Peter von Bilderling's family was originally from Westphalia. In 1350 Otbert Boldring owned the fiefs of Cotwik and Overdik in Raalte parish and were notable members of the Hanseatic League. One branch of the family came from the Baltic countries with Johan Buldrink, in Courland, who became the vassal of the Teutonic Order when he received a fief near Riga named Bilderlingshof from Wolter von Plettenberg, the grand master of the Order. Between the 17th century and 1940 (currently Bulduri).

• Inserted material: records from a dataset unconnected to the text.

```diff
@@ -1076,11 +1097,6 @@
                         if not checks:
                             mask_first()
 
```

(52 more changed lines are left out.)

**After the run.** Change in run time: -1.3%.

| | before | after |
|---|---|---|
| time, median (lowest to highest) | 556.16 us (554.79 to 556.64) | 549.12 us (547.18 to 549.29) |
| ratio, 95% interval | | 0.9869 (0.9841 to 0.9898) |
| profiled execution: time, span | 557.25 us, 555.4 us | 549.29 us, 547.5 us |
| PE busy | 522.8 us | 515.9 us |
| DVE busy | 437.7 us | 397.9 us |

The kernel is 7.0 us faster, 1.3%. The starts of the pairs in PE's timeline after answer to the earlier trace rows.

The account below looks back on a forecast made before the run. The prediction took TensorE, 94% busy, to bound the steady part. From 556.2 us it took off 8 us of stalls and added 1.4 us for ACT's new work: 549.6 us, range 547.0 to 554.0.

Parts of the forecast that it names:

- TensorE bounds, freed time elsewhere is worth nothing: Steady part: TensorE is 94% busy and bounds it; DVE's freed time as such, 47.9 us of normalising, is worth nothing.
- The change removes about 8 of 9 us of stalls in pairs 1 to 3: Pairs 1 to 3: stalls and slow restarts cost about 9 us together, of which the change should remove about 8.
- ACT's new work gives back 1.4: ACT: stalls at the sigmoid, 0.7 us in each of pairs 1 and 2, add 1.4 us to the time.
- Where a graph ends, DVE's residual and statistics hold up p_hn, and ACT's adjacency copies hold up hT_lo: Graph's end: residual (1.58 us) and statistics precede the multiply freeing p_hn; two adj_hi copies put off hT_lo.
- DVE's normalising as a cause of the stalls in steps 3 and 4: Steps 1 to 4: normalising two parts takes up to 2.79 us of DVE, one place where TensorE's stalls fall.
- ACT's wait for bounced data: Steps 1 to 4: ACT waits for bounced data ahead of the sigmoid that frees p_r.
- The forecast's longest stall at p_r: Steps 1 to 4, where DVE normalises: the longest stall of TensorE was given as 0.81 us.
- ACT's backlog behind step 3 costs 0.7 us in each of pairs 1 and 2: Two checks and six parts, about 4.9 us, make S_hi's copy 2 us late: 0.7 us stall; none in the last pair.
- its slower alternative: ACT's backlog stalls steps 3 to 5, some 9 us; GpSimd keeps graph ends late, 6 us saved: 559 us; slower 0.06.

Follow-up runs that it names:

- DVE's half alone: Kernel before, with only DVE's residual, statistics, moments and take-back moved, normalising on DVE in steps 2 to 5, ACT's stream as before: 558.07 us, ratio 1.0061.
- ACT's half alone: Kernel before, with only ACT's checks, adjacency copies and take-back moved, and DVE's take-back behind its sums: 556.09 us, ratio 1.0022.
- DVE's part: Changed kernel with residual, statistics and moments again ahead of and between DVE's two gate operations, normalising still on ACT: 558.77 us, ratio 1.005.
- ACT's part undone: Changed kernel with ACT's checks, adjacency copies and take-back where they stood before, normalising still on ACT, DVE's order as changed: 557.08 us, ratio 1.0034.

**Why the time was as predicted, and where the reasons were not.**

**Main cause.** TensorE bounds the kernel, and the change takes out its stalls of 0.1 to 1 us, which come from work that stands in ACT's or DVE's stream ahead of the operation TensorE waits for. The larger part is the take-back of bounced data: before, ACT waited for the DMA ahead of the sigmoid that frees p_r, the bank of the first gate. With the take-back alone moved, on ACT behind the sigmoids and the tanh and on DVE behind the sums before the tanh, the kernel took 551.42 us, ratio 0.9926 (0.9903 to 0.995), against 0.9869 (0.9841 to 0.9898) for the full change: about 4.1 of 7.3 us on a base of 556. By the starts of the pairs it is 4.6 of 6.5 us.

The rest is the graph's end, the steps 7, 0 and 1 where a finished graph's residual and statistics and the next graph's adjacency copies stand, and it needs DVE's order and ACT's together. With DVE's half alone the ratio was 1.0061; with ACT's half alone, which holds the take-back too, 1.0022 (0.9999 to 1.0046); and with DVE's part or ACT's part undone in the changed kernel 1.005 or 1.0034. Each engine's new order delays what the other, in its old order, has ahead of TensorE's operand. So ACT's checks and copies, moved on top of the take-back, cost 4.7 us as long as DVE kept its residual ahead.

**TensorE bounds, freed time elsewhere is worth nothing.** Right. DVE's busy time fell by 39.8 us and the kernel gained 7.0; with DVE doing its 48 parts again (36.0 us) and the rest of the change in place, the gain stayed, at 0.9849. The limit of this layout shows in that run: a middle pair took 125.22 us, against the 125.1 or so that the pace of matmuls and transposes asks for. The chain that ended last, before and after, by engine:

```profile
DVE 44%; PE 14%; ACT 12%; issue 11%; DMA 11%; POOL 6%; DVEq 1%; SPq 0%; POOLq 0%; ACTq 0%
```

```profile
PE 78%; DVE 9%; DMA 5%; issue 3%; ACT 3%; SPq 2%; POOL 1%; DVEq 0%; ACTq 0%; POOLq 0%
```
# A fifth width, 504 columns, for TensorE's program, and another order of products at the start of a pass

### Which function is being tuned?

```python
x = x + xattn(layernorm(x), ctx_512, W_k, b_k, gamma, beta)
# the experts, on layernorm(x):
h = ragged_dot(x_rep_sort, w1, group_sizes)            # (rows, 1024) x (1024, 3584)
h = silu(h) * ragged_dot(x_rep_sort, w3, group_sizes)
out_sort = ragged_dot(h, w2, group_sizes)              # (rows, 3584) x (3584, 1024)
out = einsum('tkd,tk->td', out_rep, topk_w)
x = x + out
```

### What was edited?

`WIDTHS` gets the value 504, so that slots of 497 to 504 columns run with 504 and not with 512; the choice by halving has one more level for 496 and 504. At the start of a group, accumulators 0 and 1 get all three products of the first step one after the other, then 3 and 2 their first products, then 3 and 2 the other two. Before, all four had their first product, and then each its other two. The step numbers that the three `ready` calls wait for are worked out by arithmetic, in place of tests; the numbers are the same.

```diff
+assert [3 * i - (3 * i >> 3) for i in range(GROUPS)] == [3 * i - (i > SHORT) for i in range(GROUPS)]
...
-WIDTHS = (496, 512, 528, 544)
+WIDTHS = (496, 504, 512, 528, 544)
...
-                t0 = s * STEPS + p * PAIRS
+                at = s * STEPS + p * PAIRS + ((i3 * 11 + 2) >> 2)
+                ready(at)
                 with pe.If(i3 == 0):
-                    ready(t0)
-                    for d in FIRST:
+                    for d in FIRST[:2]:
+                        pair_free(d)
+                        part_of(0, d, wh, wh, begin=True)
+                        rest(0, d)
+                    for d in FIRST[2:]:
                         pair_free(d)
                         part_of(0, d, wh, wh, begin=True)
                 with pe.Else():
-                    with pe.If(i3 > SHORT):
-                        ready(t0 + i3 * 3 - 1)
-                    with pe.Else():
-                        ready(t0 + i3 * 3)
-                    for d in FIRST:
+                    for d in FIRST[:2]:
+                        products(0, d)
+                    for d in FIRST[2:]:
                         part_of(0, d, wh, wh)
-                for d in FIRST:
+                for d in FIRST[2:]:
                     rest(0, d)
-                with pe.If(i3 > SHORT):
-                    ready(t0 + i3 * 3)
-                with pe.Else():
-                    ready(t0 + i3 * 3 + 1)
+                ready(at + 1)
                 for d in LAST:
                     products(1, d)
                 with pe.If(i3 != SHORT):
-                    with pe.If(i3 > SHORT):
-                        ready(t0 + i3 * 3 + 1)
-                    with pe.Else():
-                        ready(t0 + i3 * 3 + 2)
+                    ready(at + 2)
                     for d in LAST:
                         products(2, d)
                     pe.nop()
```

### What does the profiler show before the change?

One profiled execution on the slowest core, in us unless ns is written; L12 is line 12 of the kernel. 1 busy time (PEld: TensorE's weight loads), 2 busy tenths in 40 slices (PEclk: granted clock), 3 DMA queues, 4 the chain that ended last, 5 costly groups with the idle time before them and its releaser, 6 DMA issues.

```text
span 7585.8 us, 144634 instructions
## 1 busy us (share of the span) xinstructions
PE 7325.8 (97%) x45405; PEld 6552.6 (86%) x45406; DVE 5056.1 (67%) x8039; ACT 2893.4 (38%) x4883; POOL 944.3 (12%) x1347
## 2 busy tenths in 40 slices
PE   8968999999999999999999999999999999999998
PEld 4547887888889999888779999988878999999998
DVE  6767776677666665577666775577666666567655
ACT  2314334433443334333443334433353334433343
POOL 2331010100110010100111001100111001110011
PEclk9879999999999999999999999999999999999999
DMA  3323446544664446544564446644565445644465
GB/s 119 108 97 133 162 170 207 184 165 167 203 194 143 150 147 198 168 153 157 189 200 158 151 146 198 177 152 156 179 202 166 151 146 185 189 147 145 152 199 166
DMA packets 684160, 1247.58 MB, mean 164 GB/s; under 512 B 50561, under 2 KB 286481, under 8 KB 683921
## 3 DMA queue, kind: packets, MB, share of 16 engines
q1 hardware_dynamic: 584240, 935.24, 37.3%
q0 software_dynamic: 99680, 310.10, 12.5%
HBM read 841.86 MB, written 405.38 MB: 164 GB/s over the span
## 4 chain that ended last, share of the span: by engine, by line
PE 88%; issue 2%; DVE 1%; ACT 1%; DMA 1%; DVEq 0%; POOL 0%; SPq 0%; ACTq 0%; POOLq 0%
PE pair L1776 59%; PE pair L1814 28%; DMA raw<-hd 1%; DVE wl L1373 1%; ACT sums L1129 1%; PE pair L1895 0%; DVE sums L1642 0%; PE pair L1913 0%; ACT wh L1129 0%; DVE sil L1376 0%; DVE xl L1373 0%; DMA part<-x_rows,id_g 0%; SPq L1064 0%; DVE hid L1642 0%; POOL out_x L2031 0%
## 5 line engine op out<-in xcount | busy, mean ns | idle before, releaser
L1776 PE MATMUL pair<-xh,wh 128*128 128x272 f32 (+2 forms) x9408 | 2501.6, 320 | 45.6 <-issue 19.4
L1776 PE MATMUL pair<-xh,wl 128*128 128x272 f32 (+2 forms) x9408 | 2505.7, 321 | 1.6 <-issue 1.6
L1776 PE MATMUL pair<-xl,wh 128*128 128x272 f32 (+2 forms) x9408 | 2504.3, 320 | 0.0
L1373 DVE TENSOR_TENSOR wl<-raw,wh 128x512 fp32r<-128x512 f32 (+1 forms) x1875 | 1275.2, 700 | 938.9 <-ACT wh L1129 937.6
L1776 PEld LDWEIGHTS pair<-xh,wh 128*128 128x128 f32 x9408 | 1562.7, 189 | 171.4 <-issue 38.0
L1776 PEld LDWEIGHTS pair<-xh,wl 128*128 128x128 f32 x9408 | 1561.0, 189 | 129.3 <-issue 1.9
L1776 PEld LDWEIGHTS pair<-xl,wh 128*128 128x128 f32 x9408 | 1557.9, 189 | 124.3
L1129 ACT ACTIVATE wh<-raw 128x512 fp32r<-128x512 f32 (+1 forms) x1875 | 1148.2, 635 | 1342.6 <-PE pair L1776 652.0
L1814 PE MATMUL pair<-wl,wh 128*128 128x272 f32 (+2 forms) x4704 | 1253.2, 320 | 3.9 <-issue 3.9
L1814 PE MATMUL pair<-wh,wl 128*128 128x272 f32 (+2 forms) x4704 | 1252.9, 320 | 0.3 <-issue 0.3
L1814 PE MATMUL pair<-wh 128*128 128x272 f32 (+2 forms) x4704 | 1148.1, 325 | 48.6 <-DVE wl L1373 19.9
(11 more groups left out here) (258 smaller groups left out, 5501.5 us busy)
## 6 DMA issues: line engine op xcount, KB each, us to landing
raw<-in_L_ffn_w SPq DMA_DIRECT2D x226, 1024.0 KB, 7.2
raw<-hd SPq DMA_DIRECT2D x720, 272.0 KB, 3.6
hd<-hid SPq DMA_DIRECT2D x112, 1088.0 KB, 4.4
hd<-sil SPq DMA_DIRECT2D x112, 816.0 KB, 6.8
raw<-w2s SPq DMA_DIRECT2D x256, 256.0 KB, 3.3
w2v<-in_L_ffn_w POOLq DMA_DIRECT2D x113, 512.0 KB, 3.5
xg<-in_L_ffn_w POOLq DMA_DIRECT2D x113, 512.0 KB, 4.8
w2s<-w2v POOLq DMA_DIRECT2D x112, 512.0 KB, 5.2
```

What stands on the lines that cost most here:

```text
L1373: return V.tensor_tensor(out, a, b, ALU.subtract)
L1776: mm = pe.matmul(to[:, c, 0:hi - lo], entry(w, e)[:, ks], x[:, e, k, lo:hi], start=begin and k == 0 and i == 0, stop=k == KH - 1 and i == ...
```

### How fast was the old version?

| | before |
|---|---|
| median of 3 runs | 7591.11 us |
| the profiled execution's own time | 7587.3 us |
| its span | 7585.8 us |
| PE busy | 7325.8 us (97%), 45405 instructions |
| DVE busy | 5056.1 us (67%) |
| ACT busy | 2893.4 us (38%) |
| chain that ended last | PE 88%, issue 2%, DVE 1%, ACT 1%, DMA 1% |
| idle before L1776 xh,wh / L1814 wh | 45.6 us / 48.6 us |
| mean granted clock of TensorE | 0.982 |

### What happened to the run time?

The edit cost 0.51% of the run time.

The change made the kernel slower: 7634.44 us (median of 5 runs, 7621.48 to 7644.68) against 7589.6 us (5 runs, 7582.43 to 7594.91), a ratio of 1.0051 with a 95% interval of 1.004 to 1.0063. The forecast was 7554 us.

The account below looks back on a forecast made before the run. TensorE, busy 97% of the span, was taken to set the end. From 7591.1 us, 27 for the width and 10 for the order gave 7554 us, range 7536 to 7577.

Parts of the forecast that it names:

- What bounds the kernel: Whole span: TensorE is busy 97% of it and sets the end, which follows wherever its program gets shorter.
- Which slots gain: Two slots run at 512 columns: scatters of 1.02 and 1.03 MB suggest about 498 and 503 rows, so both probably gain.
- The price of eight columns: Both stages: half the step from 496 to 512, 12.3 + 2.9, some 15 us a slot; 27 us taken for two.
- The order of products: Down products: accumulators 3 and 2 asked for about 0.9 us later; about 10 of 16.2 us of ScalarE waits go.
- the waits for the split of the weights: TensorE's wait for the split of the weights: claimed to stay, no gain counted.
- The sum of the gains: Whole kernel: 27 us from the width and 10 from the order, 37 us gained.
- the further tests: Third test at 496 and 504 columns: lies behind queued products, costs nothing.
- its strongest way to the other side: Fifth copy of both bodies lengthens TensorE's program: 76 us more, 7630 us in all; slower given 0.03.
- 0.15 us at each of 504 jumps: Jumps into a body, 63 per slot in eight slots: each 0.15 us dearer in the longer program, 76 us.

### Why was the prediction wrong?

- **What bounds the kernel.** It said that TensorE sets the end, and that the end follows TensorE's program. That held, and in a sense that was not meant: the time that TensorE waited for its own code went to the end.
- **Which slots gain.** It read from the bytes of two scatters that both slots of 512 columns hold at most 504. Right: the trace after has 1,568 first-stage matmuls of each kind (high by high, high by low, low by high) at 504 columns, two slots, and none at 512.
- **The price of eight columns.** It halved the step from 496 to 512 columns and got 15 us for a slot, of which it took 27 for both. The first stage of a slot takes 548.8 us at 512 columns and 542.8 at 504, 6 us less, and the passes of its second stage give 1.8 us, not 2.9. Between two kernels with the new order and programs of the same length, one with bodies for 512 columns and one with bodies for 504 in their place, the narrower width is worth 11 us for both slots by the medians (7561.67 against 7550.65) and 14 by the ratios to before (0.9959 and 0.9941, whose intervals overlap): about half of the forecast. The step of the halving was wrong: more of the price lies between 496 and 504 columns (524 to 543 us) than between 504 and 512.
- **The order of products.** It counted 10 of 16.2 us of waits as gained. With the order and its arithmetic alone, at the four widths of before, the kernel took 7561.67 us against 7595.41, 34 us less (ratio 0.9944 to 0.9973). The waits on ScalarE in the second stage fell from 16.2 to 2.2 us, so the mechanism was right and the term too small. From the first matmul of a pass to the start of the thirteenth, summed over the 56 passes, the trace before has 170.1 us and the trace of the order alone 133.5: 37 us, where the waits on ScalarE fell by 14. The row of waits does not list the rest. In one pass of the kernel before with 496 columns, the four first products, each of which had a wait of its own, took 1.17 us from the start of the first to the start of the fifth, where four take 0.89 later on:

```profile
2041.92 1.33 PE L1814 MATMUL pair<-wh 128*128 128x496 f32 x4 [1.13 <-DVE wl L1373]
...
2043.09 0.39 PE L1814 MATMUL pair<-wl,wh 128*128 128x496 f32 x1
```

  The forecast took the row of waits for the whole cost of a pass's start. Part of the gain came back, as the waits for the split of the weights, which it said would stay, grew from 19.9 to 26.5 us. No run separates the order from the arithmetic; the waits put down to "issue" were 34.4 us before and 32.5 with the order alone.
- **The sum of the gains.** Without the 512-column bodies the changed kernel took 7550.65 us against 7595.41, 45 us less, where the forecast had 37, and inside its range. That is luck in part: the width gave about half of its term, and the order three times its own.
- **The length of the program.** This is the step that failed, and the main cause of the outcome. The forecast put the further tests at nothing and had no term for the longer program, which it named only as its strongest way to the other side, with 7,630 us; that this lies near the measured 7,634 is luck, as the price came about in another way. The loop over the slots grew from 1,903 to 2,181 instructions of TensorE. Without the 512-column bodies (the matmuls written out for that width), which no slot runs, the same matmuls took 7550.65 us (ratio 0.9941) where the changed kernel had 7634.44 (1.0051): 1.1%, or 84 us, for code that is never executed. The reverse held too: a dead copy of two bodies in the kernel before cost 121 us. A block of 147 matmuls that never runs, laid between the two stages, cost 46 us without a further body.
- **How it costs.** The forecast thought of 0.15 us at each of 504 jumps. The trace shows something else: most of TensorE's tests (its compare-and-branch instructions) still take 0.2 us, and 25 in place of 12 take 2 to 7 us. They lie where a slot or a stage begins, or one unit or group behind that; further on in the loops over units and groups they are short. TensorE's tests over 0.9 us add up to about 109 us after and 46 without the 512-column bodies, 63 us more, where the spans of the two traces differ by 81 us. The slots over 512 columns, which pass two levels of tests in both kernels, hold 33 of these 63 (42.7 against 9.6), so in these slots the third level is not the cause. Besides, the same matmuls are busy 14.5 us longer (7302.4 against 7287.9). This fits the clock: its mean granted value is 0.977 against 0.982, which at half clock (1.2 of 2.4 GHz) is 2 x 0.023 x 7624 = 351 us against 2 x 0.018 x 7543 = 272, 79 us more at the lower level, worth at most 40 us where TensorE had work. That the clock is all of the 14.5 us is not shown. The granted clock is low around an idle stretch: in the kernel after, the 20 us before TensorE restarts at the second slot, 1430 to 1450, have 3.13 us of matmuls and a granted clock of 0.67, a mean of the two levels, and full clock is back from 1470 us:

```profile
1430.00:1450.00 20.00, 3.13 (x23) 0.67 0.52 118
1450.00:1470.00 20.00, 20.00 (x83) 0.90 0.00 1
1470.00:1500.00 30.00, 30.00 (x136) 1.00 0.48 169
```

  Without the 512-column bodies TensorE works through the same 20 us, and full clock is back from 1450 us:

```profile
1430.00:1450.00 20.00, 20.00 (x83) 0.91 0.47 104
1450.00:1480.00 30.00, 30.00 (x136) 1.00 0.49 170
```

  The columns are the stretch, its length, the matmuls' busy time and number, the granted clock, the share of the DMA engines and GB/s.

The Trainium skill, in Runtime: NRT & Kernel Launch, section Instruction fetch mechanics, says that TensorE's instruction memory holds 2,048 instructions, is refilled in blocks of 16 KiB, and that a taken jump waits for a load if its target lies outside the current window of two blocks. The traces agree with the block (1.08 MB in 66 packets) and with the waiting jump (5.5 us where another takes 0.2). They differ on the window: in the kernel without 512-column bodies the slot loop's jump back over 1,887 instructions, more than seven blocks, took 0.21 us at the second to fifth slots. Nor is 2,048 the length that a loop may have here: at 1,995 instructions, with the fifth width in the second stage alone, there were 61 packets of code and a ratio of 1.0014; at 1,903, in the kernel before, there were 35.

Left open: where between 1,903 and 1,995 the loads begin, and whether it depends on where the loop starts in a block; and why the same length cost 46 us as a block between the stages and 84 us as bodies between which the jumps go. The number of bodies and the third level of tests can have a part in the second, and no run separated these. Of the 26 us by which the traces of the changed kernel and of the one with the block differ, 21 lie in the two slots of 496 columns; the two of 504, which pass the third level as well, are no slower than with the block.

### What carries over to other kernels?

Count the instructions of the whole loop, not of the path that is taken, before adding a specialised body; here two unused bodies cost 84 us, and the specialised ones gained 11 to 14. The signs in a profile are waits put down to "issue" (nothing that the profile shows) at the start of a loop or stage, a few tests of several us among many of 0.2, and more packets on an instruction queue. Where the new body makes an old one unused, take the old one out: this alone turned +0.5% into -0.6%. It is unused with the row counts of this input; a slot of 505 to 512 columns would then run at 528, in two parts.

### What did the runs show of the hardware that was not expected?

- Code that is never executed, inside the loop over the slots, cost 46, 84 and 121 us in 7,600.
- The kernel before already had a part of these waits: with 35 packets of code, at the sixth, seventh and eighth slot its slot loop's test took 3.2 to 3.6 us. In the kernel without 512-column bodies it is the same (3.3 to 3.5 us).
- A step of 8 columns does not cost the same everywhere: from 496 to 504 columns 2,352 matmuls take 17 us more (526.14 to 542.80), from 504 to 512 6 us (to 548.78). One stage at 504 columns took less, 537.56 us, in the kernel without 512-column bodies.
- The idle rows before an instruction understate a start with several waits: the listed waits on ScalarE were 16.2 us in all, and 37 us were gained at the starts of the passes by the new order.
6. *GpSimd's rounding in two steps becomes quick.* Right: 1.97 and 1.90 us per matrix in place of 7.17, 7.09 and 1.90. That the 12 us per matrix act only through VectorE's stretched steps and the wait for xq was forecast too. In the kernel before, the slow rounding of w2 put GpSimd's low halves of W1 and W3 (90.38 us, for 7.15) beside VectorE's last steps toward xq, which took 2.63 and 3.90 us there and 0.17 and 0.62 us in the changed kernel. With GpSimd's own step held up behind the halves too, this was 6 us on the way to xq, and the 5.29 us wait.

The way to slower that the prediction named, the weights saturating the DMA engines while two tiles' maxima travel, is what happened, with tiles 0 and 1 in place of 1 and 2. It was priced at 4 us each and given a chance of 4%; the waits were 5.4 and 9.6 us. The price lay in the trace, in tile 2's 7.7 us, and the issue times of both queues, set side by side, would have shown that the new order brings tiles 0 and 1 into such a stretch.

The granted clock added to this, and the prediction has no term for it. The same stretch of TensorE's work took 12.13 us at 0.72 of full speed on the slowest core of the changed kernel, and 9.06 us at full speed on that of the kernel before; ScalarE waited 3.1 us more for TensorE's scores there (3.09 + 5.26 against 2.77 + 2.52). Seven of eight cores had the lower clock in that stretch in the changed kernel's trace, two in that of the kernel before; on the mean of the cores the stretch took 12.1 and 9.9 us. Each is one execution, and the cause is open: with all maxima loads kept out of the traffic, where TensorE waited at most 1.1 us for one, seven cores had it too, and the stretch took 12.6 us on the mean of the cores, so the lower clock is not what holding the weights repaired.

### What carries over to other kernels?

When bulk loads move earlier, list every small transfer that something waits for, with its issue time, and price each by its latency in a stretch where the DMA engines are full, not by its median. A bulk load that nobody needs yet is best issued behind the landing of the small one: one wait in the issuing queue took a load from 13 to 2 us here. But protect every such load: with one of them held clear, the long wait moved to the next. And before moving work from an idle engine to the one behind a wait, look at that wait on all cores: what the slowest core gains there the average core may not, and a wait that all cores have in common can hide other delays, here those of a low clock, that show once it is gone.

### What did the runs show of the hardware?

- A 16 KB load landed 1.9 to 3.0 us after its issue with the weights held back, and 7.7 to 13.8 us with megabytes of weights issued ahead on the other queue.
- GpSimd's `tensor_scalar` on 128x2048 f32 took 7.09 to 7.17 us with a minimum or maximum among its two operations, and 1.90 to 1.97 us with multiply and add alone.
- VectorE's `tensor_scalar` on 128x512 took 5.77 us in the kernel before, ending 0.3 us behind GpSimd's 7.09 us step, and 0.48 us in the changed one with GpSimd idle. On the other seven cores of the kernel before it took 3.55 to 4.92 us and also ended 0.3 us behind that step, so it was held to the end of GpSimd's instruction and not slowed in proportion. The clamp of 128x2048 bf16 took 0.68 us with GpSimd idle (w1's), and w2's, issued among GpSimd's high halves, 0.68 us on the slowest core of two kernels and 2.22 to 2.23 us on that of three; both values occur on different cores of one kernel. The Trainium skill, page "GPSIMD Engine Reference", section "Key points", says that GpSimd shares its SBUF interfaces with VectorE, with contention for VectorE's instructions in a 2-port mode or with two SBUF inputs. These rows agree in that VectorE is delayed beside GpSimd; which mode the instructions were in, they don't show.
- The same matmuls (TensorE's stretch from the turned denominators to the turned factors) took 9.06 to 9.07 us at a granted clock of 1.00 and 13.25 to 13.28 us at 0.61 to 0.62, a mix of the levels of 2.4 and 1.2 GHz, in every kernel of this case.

Hermann von Bilderling had his family entered in the Nobiliaire de Courlande in 1634 (first class) and is cited in the Baltic genealogical literature as Uradel (noblesse immémoriale). The branch of Peter von Bilderling came through Livonia with Friedrich, grandson of Johan, and the fiefs of Karrinem and Taifer, then Lithuania with Johan then Melchior and the fief of Miszany. The family's title of baron was recognized in the Russian Nobiliaire through an edict of the Imperial Senate in 1903.

The family arms are: D'argent à une aigle de sable, languée de gueules, la poitrine d'argent bearing a green poplar. Cimier un peuplier arraché de sinople entre un vol de sable à dextre et d'argent à sénestre. Sable lambrequins doublé d'argent.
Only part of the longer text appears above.